Increasing the social cost of carbon would artificially boost the benefits in agency cost-benefit analyses on everything from GHG regulations on new and existing power plants to the Keystone XL pipeline to kitchen appliances. Exaggerating environmental benefits has been a serious problem with past cost-benefit tests. For instance, the Environmental Protection Agency (EPA) claims that the mercury air and toxics rule would produce $53 billion to $140 billion in annual benefits. The EPA overstates the environmental benefits by including estimated benefits from reducing particulates already covered by existing regulations. Those co-benefits account for 99.996 percent of the agency’s estimated benefits. Not including these particulates lowers the projected benefit to only $6 million.
Boosting the SCC figure to $33 per ton would only exacerbate the problem of exaggerated benefits in order to sell a rule to the public. If the Administration’s goal is to write effective regulations—in which the benefits truly outweigh the costs—this is far from the way to do it.
Reviews of the cost-benefit analyses of fuel efficiency and other appliance regulations have shown that these regulations are not motivated by a desire to reduce carbon dioxide and other greenhouse gas emissions. A 2012 study from Brookings Institution senior fellow Ted Gayer and Vanderbilt economics professor W. Kip Viscusi found that the overwhelming majority (87 percent) of the benefits that the government calculates from a host of efficiency regulations come from “correcting consumer irrationality.” In other words, using the government’s own estimation, the vast majority of the benefits come from the government telling families and business how to best use their money.
The actual environmental benefits Americans will enjoy as a result of reducing GHGs total a paltry 2 percent of all projected benefits. The other environmental benefits (11 percent) would come from international reductions in GHGs and increased energy security. Raising the price of carbon would give the impression of augmented benefits from greenhouse gas reduction but it would do so with no credible scientific or empirical credibility to validate them.

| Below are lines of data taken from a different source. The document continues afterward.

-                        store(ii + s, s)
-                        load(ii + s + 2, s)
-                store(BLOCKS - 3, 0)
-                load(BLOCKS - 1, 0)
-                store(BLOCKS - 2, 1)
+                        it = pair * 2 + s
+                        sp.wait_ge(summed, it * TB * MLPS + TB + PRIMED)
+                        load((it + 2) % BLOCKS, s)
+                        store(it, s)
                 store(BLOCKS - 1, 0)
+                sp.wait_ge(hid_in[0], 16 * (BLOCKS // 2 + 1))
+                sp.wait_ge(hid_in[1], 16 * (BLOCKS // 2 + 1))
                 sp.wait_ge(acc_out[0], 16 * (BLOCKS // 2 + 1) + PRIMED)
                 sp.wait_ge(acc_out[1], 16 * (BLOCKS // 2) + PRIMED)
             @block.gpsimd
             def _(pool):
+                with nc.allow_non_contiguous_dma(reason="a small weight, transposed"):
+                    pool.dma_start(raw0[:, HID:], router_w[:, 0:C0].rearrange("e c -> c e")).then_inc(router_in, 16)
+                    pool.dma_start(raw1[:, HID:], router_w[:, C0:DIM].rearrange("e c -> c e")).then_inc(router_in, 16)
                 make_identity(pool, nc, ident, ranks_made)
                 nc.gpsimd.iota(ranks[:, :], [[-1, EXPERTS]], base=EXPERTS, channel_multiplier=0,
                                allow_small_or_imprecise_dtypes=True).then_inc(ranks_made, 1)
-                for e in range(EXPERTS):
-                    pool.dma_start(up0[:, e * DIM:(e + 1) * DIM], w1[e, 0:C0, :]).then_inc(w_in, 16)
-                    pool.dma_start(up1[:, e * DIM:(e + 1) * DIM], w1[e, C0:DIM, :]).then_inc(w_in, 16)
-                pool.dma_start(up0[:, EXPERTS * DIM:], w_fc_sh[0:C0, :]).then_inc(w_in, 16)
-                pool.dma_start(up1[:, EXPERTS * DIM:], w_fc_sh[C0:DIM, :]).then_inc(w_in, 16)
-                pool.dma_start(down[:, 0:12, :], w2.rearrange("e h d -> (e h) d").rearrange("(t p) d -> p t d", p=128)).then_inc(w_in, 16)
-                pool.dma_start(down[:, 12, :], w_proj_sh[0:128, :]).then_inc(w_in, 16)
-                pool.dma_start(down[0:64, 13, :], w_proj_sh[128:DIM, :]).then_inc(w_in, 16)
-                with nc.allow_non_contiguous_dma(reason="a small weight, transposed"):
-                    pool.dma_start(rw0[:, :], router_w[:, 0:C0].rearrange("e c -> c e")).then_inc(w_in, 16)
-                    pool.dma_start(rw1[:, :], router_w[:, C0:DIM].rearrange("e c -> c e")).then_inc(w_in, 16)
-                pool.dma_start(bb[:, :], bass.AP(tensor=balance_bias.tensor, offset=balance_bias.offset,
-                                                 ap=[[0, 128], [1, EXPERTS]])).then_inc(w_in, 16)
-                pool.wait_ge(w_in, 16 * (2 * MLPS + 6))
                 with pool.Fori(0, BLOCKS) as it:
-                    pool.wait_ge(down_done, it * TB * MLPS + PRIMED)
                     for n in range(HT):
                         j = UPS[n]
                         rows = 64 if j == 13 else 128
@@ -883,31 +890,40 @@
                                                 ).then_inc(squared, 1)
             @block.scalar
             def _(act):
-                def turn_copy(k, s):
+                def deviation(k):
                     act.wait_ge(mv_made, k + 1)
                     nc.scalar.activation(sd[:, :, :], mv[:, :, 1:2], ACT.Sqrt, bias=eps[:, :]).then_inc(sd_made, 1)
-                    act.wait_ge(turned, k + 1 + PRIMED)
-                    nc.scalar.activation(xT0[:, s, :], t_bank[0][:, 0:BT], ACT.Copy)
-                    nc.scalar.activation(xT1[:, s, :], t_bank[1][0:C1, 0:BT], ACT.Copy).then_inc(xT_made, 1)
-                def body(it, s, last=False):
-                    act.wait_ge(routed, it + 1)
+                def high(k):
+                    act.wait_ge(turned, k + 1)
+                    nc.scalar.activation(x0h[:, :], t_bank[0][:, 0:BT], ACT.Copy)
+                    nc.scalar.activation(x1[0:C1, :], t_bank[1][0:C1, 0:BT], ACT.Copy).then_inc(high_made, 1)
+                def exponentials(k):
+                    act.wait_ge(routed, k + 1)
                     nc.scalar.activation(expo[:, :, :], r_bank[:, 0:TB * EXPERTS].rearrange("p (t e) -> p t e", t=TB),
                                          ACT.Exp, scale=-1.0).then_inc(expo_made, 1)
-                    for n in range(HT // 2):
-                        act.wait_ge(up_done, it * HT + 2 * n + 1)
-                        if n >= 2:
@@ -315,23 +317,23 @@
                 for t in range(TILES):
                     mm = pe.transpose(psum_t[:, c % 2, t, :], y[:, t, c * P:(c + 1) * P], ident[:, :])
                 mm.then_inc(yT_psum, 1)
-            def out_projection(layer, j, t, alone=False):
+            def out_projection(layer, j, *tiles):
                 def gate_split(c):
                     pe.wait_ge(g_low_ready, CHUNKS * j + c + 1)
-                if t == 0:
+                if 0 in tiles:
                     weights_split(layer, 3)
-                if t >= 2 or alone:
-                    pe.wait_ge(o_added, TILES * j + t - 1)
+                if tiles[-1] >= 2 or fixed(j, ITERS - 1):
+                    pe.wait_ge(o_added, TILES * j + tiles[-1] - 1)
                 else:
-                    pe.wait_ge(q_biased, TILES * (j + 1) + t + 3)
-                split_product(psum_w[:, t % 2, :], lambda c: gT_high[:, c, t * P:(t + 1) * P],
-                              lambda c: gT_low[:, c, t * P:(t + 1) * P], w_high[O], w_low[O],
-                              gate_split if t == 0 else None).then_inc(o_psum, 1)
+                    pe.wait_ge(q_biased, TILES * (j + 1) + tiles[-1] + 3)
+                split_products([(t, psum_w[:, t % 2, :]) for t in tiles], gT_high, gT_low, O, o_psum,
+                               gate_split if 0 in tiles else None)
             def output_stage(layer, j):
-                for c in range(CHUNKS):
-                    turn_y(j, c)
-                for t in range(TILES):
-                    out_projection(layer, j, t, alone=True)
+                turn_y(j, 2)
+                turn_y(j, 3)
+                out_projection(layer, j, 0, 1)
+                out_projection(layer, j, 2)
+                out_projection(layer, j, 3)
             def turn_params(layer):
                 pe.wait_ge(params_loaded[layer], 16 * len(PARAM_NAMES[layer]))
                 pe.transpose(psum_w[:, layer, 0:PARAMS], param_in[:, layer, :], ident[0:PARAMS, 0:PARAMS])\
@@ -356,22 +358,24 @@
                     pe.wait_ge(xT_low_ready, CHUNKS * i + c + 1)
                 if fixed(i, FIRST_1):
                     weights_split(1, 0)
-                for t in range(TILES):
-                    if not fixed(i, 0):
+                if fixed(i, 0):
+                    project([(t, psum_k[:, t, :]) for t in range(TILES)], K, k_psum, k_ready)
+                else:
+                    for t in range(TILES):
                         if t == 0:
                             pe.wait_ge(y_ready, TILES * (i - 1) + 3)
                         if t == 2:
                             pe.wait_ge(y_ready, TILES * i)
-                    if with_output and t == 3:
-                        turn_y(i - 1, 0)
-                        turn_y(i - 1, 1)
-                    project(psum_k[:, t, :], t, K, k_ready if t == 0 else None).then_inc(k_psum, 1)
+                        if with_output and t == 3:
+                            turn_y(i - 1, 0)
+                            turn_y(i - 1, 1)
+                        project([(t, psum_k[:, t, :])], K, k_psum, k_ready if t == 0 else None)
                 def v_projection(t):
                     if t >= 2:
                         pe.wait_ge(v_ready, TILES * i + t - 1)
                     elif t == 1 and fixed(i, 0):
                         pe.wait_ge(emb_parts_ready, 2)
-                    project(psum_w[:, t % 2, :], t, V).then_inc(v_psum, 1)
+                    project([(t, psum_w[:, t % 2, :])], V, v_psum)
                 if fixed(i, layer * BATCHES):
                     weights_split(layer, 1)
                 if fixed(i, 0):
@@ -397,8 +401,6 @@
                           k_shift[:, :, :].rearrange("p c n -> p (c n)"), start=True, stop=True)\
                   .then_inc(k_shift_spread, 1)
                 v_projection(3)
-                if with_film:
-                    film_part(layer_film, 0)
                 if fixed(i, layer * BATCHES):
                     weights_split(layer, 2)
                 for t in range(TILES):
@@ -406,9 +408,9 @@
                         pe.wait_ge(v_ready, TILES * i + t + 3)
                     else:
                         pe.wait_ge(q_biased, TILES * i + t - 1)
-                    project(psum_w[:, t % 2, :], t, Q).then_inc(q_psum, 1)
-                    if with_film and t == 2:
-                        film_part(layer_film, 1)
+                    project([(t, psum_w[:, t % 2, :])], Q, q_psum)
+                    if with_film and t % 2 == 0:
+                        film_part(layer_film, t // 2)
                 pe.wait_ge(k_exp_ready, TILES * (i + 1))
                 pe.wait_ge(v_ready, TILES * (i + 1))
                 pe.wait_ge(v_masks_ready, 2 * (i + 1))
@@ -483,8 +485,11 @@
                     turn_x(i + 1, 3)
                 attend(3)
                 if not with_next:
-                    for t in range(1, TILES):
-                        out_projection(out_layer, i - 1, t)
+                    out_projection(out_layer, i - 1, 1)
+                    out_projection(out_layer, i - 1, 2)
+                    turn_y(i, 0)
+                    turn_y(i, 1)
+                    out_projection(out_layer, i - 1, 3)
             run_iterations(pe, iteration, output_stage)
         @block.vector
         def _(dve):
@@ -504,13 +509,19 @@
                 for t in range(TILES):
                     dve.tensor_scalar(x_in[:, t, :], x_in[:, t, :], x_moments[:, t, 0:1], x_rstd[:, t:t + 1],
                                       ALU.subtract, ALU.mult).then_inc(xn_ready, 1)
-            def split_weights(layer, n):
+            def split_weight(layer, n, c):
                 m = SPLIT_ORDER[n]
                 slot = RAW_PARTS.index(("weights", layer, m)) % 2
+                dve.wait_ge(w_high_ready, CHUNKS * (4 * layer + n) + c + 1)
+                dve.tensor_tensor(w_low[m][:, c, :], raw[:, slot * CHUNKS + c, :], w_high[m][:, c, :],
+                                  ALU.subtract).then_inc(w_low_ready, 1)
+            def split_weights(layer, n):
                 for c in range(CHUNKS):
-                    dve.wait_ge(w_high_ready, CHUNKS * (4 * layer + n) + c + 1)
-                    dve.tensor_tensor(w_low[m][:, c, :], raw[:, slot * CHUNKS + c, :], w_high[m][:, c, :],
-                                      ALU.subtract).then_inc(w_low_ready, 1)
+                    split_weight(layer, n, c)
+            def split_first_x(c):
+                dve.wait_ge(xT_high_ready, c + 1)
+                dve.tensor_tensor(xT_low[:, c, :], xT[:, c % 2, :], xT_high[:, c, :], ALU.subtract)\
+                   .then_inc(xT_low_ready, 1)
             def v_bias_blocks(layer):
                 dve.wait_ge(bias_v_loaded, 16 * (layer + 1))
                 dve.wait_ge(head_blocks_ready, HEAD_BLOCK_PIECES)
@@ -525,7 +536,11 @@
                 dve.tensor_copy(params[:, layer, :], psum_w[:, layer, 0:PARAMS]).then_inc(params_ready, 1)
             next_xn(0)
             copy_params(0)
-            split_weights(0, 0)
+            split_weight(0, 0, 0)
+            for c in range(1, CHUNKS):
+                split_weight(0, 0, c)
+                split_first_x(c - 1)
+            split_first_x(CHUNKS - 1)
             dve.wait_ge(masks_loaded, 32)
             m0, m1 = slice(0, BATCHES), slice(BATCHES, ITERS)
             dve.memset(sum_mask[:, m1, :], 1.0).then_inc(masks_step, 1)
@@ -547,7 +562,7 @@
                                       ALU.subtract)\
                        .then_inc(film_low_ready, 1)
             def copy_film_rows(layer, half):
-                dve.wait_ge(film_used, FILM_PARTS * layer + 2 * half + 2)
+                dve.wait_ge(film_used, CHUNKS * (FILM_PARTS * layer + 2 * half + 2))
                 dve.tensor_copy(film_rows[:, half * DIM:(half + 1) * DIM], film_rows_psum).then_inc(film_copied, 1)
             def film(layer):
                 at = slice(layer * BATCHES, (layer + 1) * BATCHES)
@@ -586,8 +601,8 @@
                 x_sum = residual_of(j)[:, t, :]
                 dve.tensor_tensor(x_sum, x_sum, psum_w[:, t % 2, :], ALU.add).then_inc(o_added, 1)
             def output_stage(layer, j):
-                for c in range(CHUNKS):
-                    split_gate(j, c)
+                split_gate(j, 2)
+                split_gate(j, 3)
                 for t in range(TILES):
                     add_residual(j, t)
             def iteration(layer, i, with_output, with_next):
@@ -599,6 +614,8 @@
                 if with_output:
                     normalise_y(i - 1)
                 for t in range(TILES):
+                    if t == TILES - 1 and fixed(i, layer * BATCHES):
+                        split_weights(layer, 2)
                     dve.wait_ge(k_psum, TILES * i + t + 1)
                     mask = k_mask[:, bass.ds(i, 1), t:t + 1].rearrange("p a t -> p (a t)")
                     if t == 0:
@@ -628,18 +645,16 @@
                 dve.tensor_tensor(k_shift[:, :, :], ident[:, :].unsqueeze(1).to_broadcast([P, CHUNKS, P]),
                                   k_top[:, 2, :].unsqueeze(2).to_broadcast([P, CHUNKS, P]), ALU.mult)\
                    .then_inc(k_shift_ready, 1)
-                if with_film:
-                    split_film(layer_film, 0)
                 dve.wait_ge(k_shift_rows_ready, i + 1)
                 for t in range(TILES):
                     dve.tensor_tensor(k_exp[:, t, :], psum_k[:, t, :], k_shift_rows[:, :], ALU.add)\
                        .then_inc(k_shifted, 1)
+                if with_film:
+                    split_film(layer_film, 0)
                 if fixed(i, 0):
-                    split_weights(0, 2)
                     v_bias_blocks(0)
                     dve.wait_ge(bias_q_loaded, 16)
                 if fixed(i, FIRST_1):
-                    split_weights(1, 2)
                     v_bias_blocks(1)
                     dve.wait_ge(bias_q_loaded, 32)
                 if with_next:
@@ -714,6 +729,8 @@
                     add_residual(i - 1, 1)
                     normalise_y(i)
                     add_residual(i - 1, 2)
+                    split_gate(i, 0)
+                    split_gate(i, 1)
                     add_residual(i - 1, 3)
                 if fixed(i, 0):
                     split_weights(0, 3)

Also of concern is the way in which the Administration changed SCC from $22 to $36 per ton. The change was made with little transparency, something Members of Congress and individuals across the political spectrum criticized. The Administration made no public announcement nor did it welcome a comment period. It was only until the DOE granted the Landmark Legal Foundation’s petition for reconsideration that the Administration opened the change to a comment period. Such a drastic change should be accountable to Americans and go through the proper rulemaking process.
Further, President Obama repeatedly said he would bring transparency to the White House. To slip a change in an efficiency rule for microwaves on stand-by mode that can have economy-wide effects and strengthen the regulatory onslaught is far from transparent. The change in SCC yields nearly an additional half a billion dollars in benefits—for a relatively small microwave standby efficiency rule. The alleged additional benefits from this change for bigger projects like the Keystone XL pipeline and power plant regulations would be unjustifiably enormous and would provide false justification to move forward with regulations that raise the price of energy and take decisions away from families.
As stated in the interagency working group’s technical support document on SCC, Executive Order 13563 obligates the Administration to proceed with regulations “based on the best available science.” It is clear that the best available science is fatally flawed and the modeling used to justify SCC is almost pure speculation and arbitrarily defined. No agency should be permitted to use any SCC number in calculating cost-benefit analyses for new rules and regulations. Congress recognized this when the House of Representatives, in a bipartisan vote, passed an amendment to the Energy Consumers Relief Act (H.R. 1582) that would require congressional authorization for the EPA to use its SCC estimate. The Administration should refrain from using this SCC estimate when conducting cost-benefit-analyses.